- _What is needed_
Please retype all of the following entries exactly.
(Input)
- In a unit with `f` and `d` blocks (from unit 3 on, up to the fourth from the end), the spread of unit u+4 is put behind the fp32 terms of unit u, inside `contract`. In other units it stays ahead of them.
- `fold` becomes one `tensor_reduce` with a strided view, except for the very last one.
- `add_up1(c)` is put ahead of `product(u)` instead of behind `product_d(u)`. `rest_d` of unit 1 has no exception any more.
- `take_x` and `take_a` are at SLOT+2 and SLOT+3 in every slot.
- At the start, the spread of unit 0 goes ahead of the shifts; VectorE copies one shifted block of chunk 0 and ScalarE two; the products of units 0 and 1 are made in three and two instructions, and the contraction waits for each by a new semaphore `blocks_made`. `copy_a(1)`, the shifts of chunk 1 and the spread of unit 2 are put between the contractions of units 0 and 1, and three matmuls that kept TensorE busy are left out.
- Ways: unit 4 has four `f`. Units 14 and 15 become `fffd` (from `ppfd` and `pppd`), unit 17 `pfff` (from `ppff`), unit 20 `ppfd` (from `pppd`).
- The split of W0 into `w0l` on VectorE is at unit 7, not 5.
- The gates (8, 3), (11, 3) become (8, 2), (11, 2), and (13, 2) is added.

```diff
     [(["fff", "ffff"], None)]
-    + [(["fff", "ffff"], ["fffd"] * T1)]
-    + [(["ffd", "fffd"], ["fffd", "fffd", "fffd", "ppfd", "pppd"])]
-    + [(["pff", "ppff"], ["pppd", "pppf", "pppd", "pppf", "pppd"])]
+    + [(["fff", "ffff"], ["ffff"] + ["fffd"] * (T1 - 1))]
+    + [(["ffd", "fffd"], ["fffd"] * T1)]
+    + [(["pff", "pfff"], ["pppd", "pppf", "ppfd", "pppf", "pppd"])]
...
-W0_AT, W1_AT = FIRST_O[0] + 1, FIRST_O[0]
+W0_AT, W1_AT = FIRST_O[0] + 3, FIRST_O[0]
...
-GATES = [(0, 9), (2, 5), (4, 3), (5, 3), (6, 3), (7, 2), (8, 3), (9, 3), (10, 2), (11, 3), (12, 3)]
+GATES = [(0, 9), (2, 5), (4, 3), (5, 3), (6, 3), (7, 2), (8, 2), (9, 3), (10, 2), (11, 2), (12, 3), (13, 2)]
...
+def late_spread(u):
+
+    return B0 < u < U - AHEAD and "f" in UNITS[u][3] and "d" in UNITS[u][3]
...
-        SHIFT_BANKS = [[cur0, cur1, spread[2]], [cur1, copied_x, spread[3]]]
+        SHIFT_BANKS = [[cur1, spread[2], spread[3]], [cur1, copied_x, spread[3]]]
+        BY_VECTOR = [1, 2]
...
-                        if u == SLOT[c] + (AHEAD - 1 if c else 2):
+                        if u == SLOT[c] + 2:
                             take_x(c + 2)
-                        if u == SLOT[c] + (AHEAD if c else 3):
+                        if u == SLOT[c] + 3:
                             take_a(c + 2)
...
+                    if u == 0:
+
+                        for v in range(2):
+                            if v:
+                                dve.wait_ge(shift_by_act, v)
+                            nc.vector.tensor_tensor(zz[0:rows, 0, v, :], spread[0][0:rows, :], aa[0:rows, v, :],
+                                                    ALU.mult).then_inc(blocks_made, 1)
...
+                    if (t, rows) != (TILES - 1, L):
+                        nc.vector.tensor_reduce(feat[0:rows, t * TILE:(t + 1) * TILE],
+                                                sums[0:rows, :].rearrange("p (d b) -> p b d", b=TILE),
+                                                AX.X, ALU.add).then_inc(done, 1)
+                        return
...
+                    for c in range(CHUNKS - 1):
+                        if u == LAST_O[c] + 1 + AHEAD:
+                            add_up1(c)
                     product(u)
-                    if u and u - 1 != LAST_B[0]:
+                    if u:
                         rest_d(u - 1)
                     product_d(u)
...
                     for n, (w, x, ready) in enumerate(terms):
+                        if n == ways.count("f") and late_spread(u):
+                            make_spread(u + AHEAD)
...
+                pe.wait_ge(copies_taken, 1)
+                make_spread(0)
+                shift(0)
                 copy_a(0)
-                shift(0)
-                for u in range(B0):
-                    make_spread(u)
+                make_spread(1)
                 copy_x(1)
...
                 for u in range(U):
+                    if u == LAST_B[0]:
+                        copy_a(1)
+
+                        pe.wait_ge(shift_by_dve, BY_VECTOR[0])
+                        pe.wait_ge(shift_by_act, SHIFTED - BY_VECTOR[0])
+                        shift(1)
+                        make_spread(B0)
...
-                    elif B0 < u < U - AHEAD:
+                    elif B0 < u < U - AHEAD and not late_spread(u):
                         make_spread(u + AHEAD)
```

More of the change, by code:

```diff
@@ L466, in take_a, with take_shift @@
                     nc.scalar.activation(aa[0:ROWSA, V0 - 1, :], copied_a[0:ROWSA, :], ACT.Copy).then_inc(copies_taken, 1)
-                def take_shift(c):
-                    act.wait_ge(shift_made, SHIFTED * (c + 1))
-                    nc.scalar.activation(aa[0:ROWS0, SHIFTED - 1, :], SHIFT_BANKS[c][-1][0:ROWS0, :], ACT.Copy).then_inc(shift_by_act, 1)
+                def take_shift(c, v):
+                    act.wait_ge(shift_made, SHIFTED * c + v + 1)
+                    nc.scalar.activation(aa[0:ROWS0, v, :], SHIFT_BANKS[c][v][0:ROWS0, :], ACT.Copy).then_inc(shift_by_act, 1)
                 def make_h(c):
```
(End Input)
- _Output of the exercise_
- In a unit with `f` and `d` blocks (from unit 3 on, up to the fourth from the end), the spread of unit u+4 is put behind the fp32 terms of unit u, inside `contract`. In other units it stays ahead of them.
- `fold` becomes one `tensor_reduce` with a strided view, except for the very last one.
- `add_up1(c)` is put ahead of `product(u)` instead of behind `product_d(u)`. `rest_d` of unit 1 has no exception any more.
- `take_x` and `take_a` are at SLOT+2 and SLOT+3 in every slot.
- At the start, the spread of unit 0 goes ahead of the shifts; VectorE copies one shifted block of chunk 0 and ScalarE two; the products of units 0 and 1 are made in three and two instructions, and the contraction waits for each by a new semaphore `blocks_made`. `copy_a(1)`, the shifts of chunk 1 and the spread of unit 2 are put between the contractions of units 0 and 1, and three matmuls that kept TensorE busy are left out.
- Ways: unit 4 has four `f`. Units 14 and 15 become `fffd` (from `ppfd` and `pppd`), unit 17 `pfff` (from `ppff`), unit 20 `ppfd` (from `pppd`).
- The split of W0 into `w0l` on VectorE is at unit 7, not 5.
- The gates (8, 3), (11, 3) become (8, 2), (11, 2), and (13, 2) is added.

```diff
     [(["fff", "ffff"], None)]
-    + [(["fff", "ffff"], ["fffd"] * T1)]
-    + [(["ffd", "fffd"], ["fffd", "fffd", "fffd", "ppfd", "pppd"])]
-    + [(["pff", "ppff"], ["pppd", "pppf", "pppd", "pppf", "pppd"])]
+    + [(["fff", "ffff"], ["ffff"] + ["fffd"] * (T1 - 1))]
+    + [(["ffd", "fffd"], ["fffd"] * T1)]
+    + [(["pff", "pfff"], ["pppd", "pppf", "ppfd", "pppf", "pppd"])]
...
-W0_AT, W1_AT = FIRST_O[0] + 1, FIRST_O[0]
+W0_AT, W1_AT = FIRST_O[0] + 3, FIRST_O[0]
...
-GATES = [(0, 9), (2, 5), (4, 3), (5, 3), (6, 3), (7, 2), (8, 3), (9, 3), (10, 2), (11, 3), (12, 3)]
+GATES = [(0, 9), (2, 5), (4, 3), (5, 3), (6, 3), (7, 2), (8, 2), (9, 3), (10, 2), (11, 2), (12, 3), (13, 2)]
...
+def late_spread(u):
+
+    return B0 < u < U - AHEAD and "f" in UNITS[u][3] and "d" in UNITS[u][3]
...
-        SHIFT_BANKS = [[cur0, cur1, spread[2]], [cur1, copied_x, spread[3]]]
+        SHIFT_BANKS = [[cur1, spread[2], spread[3]], [cur1, copied_x, spread[3]]]
+        BY_VECTOR = [1, 2]
...
-                        if u == SLOT[c] + (AHEAD - 1 if c else 2):
+                        if u == SLOT[c] + 2:
                             take_x(c + 2)
-                        if u == SLOT[c] + (AHEAD if c else 3):
+                        if u == SLOT[c] + 3:
                             take_a(c + 2)
...
+                    if u == 0:
+
+                        for v in range(2):
+                            if v:
+                                dve.wait_ge(shift_by_act, v)
+                            nc.vector.tensor_tensor(zz[0:rows, 0, v, :], spread[0][0:rows, :], aa[0:rows, v, :],
+                                                    ALU.mult).then_inc(blocks_made, 1)
...
+                    if (t, rows) != (TILES - 1, L):
+                        nc.vector.tensor_reduce(feat[0:rows, t * TILE:(t + 1) * TILE],
+                                                sums[0:rows, :].rearrange("p (d b) -> p b d", b=TILE),
+                                                AX.X, ALU.add).then_inc(done, 1)
+                        return
...
+                    for c in range(CHUNKS - 1):
+                        if u == LAST_O[c] + 1 + AHEAD:
+                            add_up1(c)
                     product(u)
-                    if u and u - 1 != LAST_B[0]:
+                    if u:
                         rest_d(u - 1)
                     product_d(u)
...
                     for n, (w, x, ready) in enumerate(terms):
+                        if n == ways.count("f") and late_spread(u):
+                            make_spread(u + AHEAD)
...
+                pe.wait_ge(copies_taken, 1)
+                make_spread(0)
+                shift(0)
                 copy_a(0)
-                shift(0)
-                for u in range(B0):
-                    make_spread(u)
+                make_spread(1)
                 copy_x(1)
...
                 for u in range(U):
+                    if u == LAST_B[0]:
+                        copy_a(1)
+
+                        pe.wait_ge(shift_by_dve, BY_VECTOR[0])
+                        pe.wait_ge(shift_by_act, SHIFTED - BY_VECTOR[0])
+                        shift(1)
+                        make_spread(B0)
...
-                    elif B0 < u < U - AHEAD:
+                    elif B0 < u < U - AHEAD and not late_spread(u):
                         make_spread(u + AHEAD)
```

More of the change, by code:

```diff
@@ L466, in take_a, with take_shift @@
                     nc.scalar.activation(aa[0:ROWSA, V0 - 1, :], copied_a[0:ROWSA, :], ACT.Copy).then_inc(copies_taken, 1)
-                def take_shift(c):
-                    act.wait_ge(shift_made, SHIFTED * (c + 1))
-                    nc.scalar.activation(aa[0:ROWS0, SHIFTED - 1, :], SHIFT_BANKS[c][-1][0:ROWS0, :], ACT.Copy).then_inc(shift_by_act, 1)
+                def take_shift(c, v):
+                    act.wait_ge(shift_made, SHIFTED * c + v + 1)
+                    nc.scalar.activation(aa[0:ROWS0, v, :], SHIFT_BANKS[c][v][0:ROWS0, :], ACT.Copy).then_inc(shift_by_act, 1)
                 def make_h(c):
```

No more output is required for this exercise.